Юнмаринка пахла… да, летним ветром, честное слово. Она стала чуть покороче, но по-прежнему была просторной. В невесомой этой одежонке Оська ощутил новый приступ радости. Этакую крылатость.
– Анн е т! У тебя есть жетон для автомата?
– Еще и жетон ему…
И все же она принесла жетон.
– Держи, обормот… И еще вот это. Забыл про него, а потом будешь спрашивать.
– Ох… – Это был металлический барабанщик. Оська и правда забыл о нем. Осенью оставил в кармане юнмаринки – и с концом.
– Маленький ты мой, прости меня…
“Может, все зимние невзгоды от того, что я забросил этого ольчика? Конечно, есть шарик, но старых ольчиков забывать нельзя. Как старых друзей… А кроме того, он ведь барабанщик , как Даниэль”.
Нет, солдатик не был похож на Даниэля. Прямой, с барабаном, с крошечным неразличимым лицом. И все-таки, все-таки…
Ноги барабанщика-малыша были теперь без подставки, чуть согнутые, исцарапанные кромками замочной скважины…
– Я тебя вылечу. А пока иди в карман, будем снова вместе…
С автомата у булочной Оська позвонил в редакцию.
– Ховрин! Привет!
– Я работаю.
– А я про работу и звоню! Послушай! Помнишь, ты писал, как Даниэль выбросил медаль?

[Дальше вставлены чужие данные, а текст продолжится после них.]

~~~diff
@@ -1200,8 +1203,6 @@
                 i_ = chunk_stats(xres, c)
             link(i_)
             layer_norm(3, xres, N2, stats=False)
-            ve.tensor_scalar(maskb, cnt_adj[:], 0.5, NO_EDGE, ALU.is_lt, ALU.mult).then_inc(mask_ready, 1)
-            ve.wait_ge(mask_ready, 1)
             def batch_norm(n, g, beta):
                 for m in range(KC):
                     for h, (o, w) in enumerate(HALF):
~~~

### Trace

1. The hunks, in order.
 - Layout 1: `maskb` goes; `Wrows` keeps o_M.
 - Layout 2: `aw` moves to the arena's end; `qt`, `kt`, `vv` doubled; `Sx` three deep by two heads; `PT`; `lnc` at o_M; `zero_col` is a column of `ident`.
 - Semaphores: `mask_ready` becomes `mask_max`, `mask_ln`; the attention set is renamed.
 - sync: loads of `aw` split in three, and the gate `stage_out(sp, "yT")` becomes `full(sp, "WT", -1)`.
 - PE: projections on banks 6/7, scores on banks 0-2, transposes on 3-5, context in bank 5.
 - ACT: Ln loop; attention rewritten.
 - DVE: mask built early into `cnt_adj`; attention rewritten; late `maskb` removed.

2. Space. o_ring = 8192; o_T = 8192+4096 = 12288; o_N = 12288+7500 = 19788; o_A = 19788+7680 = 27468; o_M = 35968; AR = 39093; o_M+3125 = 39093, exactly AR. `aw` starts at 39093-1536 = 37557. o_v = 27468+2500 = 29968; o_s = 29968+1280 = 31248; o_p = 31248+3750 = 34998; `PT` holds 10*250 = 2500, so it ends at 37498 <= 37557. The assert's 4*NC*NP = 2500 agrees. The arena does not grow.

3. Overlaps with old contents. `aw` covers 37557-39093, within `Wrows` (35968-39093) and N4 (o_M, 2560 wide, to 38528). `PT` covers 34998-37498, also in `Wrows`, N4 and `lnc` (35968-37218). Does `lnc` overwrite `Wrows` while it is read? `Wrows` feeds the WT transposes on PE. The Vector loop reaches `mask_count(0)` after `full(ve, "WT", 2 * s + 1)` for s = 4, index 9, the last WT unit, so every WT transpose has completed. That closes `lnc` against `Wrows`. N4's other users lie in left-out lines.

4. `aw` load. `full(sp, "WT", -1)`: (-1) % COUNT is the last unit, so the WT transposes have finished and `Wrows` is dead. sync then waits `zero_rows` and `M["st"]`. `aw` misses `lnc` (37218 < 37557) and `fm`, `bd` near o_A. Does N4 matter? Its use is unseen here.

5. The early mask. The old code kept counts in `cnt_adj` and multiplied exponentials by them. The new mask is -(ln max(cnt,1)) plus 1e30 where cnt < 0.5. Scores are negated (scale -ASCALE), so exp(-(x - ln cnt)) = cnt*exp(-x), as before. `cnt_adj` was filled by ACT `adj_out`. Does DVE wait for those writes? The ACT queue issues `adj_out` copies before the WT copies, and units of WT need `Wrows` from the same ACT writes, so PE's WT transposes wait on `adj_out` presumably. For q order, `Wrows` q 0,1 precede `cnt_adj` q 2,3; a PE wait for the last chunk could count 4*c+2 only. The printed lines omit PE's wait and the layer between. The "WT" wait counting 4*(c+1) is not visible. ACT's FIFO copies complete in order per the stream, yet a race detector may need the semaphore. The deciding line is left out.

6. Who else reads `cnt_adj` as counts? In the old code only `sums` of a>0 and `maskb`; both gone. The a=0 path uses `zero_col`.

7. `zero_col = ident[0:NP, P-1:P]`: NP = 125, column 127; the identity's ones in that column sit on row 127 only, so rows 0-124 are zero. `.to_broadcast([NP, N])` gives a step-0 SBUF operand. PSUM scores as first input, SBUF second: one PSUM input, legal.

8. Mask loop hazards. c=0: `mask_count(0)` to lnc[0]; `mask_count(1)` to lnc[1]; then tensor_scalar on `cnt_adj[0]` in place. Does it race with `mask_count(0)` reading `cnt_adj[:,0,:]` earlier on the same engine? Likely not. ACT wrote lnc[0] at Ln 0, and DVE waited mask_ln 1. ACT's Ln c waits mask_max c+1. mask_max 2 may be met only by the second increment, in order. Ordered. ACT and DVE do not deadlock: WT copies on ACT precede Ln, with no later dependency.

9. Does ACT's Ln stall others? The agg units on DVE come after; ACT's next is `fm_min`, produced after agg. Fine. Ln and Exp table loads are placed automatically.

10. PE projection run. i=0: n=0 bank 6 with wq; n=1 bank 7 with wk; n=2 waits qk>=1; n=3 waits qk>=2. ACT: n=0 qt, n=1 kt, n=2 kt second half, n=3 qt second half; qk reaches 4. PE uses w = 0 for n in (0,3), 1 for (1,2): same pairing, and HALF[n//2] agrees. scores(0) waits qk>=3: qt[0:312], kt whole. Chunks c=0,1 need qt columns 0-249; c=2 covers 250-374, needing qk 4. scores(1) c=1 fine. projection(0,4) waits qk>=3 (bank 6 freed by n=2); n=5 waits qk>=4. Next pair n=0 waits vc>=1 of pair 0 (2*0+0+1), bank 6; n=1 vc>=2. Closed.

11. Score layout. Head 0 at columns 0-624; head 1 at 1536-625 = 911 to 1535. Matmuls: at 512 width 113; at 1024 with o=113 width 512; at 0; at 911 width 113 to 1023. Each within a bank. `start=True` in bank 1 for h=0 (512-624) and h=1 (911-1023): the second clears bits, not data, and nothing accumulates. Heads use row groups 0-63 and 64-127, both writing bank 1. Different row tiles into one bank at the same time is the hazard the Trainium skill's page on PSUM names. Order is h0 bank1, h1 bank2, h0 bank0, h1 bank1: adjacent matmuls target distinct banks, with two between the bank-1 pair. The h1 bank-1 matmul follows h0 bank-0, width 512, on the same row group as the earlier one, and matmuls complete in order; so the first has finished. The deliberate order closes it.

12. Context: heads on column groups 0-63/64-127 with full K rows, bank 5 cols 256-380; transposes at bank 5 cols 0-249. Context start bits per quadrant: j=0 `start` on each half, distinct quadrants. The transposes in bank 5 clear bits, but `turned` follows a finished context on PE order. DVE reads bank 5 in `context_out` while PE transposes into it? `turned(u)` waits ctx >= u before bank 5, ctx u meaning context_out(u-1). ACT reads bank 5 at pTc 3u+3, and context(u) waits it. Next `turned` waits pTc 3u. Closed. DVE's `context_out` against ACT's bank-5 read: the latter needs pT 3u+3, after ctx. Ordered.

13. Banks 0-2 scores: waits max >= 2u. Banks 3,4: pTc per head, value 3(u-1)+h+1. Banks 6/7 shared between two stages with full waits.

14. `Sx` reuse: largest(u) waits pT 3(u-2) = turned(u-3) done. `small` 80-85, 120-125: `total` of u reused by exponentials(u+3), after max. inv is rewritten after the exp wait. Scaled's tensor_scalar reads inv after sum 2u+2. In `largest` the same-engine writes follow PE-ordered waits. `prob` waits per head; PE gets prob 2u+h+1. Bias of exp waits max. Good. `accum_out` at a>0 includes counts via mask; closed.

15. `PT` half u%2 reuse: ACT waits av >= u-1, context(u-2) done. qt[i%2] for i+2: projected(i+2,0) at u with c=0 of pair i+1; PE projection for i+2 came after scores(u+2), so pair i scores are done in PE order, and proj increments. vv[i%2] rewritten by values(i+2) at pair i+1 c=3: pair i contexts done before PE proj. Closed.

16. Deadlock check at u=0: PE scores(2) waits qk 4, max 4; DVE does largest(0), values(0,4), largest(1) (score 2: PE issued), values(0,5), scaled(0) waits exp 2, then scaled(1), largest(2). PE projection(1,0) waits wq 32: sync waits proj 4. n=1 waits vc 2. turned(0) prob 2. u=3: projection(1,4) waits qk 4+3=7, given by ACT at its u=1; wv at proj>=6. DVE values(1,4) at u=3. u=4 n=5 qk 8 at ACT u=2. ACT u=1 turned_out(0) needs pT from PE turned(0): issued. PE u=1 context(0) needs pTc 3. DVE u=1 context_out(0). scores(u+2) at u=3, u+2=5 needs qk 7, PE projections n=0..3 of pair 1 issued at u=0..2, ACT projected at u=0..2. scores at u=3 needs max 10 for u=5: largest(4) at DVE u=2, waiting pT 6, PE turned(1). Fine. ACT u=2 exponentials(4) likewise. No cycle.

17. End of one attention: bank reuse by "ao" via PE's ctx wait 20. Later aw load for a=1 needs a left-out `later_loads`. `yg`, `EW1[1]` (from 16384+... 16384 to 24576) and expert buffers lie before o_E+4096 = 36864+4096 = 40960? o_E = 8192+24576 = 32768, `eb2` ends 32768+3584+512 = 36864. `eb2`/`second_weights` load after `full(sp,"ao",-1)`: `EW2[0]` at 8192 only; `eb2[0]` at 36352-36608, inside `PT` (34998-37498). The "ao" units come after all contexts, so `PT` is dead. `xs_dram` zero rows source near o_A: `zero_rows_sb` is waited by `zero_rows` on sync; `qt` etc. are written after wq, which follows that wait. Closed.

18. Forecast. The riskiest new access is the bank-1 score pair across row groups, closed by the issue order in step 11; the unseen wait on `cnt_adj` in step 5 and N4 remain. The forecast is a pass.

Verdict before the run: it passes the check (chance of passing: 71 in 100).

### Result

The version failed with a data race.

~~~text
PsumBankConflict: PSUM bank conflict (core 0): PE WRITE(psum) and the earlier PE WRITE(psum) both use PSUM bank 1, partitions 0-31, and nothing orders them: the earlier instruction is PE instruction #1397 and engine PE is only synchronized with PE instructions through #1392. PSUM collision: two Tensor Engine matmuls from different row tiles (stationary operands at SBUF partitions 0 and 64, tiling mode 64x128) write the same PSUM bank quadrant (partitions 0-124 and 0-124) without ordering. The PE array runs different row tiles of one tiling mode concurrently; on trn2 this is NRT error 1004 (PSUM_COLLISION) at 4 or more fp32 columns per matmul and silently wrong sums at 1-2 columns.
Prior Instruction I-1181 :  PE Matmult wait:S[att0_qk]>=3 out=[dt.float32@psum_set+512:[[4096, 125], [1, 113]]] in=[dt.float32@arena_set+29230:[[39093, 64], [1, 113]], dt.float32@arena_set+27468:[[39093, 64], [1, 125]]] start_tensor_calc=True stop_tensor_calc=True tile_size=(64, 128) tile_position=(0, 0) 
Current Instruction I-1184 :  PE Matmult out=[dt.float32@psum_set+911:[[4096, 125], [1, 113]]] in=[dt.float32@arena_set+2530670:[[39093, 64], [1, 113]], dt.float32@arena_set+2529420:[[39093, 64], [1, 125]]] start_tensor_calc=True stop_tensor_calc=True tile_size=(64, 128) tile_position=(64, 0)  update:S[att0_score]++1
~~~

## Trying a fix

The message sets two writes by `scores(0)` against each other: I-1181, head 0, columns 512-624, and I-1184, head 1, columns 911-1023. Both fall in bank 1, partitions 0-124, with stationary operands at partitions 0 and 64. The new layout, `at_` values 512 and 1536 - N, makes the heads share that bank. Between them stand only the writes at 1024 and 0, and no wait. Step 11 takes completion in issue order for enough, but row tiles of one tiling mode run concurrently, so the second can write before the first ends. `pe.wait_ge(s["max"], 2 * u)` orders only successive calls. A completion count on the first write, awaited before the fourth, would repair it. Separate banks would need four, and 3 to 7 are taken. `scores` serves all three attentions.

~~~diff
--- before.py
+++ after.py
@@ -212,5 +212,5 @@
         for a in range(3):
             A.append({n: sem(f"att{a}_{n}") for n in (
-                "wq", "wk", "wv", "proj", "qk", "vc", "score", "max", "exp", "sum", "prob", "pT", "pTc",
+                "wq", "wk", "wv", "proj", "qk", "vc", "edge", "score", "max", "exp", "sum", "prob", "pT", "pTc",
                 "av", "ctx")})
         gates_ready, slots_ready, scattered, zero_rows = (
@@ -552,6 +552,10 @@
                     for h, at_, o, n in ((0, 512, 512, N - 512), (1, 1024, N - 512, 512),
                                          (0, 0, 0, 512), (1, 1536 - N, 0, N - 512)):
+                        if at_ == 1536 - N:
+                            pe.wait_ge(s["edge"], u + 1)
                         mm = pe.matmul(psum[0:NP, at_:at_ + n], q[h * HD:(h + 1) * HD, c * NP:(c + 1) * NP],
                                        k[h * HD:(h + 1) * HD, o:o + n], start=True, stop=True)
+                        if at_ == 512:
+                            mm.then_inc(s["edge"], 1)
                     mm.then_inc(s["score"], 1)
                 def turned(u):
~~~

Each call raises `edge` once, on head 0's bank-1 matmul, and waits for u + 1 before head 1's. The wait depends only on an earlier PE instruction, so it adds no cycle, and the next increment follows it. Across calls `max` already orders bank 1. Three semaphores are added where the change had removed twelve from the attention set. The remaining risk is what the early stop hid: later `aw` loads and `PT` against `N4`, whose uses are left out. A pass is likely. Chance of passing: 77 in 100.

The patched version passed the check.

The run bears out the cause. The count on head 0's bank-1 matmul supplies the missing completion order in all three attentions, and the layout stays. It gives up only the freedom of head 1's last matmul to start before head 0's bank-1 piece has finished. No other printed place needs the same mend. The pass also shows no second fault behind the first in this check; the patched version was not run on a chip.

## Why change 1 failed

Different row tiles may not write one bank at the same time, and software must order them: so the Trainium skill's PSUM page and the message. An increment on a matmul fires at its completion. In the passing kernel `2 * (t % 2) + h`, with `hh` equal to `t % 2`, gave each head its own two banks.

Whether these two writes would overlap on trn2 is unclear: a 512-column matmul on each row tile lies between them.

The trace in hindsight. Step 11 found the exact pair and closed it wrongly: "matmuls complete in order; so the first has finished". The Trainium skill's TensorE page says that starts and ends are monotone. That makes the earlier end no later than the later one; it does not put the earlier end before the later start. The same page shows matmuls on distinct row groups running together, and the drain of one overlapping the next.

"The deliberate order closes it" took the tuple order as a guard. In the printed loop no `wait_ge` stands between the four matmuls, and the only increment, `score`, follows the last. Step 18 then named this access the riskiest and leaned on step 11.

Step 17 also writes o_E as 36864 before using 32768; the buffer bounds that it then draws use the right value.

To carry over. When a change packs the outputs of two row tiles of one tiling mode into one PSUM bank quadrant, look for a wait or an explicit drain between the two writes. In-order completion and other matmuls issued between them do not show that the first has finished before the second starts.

Это по правде было или ты придумал?
– Ну… так сказать, доля авторского воображения. А что? Разве плохая деталь?
– Замечательная! На том бастионе, у рынка, ребята в самом деле нашли такую медаль! Среди камней!
– Ух ты! Можно будет взглянуть?
– Можно!
– Любопытно… Хотя, конечно, это просто совпадение. Мало ли кто из солдат мог ее потерять…
– А может, твое воображение было правильным! Бывает, что сперва воображение, а потом правда!
– Оська, – вдруг сказал Ховрин. – Норик нашелся, да?